**ASSIGNMENT**.
Review the material line by line. Identify and copy every line that contains the string "True".

=== Section Start ===

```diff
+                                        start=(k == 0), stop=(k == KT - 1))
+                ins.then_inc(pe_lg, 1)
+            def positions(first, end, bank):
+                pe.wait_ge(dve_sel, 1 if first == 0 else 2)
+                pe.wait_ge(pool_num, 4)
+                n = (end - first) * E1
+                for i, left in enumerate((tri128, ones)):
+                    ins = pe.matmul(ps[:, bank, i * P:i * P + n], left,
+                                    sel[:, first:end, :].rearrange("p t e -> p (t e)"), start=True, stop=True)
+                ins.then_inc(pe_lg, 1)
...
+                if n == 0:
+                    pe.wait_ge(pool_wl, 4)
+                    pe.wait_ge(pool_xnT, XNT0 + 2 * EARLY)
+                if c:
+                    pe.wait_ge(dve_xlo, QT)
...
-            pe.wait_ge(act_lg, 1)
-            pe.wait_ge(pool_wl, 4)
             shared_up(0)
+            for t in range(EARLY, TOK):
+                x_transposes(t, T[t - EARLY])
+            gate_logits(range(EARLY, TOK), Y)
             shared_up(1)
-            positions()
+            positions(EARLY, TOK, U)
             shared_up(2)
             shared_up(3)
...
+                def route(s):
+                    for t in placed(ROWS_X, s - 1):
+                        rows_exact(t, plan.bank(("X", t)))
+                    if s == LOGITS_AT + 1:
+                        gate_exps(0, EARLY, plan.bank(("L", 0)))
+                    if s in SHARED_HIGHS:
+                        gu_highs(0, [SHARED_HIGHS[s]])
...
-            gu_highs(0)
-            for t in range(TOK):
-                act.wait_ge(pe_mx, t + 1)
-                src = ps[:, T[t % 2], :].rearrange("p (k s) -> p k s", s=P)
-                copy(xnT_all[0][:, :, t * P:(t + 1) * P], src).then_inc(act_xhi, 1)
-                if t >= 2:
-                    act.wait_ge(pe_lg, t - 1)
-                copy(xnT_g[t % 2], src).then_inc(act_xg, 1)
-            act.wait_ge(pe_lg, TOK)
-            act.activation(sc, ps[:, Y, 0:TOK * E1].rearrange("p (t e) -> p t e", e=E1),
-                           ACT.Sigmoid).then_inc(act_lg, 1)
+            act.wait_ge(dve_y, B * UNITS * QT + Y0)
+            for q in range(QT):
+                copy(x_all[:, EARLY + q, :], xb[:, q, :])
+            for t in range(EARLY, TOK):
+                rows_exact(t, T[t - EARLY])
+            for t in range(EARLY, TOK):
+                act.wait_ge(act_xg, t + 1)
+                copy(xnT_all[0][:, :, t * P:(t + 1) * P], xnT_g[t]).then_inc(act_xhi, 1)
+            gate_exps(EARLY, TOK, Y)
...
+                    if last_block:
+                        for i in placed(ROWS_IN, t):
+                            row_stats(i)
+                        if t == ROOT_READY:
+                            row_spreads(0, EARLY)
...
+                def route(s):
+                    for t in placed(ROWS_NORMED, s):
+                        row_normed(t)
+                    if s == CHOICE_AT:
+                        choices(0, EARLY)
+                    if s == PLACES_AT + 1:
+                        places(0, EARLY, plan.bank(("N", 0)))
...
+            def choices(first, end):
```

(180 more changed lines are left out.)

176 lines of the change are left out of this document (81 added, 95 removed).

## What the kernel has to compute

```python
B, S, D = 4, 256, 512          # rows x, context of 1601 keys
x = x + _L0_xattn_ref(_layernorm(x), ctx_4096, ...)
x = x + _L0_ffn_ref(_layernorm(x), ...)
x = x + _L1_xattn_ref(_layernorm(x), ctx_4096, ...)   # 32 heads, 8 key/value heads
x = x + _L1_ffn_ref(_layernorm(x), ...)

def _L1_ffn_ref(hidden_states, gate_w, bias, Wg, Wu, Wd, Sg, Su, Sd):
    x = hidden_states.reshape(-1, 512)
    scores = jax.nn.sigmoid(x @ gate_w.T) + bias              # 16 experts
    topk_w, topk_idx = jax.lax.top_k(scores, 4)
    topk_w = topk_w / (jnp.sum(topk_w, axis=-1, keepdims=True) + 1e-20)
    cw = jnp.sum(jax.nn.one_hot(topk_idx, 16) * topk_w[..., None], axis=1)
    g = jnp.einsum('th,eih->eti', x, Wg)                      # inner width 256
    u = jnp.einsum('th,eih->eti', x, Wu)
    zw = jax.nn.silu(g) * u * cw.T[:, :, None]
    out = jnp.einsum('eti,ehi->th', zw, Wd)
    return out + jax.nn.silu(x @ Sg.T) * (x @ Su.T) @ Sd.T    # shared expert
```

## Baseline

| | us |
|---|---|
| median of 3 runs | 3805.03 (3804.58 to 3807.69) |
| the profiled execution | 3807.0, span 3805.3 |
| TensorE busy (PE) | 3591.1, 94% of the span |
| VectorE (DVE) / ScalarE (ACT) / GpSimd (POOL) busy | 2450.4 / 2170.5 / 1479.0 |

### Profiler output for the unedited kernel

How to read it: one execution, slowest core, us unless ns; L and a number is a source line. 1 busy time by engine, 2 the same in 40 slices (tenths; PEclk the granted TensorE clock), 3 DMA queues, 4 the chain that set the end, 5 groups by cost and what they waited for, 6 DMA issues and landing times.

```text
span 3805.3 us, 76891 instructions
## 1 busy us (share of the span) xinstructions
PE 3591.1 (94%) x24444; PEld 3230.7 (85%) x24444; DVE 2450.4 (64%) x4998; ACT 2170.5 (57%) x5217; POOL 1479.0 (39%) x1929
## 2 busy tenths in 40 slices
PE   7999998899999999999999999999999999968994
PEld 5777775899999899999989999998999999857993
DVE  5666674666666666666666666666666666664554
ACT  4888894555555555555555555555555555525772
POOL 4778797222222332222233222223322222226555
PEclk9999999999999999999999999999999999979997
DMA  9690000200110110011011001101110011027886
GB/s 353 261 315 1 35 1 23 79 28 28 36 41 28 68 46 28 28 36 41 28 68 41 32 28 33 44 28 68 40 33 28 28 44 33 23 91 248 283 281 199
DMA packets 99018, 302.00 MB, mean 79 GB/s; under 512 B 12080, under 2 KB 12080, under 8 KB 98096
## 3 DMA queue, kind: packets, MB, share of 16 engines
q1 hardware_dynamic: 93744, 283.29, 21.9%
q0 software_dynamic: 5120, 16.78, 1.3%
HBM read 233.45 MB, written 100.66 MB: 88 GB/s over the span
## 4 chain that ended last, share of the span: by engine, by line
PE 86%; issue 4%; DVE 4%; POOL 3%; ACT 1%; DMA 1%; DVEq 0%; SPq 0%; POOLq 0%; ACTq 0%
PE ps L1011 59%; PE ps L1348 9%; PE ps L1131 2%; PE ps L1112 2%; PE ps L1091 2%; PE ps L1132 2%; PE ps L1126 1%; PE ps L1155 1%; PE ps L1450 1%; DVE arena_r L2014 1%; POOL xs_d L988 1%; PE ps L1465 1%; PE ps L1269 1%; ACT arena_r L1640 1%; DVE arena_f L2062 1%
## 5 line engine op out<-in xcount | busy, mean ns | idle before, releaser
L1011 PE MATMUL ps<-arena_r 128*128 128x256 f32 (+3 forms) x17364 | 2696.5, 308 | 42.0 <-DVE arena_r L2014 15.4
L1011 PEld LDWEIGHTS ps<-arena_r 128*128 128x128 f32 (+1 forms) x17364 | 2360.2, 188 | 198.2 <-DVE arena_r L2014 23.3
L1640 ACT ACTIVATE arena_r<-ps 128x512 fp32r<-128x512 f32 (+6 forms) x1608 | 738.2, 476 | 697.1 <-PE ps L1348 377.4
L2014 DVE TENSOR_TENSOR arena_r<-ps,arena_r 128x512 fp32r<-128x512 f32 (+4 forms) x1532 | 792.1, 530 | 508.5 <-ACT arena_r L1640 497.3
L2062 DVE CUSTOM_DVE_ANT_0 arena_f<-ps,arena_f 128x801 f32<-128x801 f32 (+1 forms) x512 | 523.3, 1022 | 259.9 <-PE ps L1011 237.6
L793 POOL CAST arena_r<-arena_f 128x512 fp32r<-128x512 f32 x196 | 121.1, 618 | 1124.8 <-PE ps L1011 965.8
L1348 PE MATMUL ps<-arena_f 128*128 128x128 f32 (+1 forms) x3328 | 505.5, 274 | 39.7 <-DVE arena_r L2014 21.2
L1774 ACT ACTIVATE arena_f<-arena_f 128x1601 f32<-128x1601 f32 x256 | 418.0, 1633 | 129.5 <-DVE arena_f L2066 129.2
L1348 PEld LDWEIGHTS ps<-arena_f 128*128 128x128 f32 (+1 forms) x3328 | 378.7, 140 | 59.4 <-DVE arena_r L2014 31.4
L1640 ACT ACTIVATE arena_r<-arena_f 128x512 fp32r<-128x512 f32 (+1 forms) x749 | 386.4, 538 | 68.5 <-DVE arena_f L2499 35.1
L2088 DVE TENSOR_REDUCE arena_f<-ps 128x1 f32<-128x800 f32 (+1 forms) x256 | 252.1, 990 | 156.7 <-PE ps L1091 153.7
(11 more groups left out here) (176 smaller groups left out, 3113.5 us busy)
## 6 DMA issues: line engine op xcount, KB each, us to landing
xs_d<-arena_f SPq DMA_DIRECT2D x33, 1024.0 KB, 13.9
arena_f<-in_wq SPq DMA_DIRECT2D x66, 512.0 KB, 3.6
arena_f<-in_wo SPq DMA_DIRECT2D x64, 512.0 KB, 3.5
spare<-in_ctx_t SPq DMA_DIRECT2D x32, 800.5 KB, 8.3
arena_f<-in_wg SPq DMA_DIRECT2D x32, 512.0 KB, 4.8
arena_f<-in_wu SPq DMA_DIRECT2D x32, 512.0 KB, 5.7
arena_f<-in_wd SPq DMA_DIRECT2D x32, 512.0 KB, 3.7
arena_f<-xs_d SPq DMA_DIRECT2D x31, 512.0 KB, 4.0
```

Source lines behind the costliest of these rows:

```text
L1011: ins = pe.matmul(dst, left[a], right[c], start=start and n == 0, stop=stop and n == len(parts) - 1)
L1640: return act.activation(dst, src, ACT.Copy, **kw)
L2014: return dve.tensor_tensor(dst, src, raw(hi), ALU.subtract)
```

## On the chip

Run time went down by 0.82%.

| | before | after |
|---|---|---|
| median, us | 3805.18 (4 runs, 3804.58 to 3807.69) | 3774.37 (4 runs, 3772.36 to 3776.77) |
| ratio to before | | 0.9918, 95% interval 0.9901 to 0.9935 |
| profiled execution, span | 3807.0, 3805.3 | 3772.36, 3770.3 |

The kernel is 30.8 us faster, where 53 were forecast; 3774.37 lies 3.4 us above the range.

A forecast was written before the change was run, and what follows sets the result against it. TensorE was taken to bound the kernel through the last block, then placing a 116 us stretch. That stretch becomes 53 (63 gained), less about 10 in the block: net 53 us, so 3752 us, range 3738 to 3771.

=== Section End ===

**RESULT FOR THIS TASK**.
+                                    sel[:, first:end, :].rearrange("p t e -> p (t e)"), start=True, stop=True)
    topk_w = topk_w / (jnp.sum(topk_w, axis=-1, keepdims=True) + 1e-20)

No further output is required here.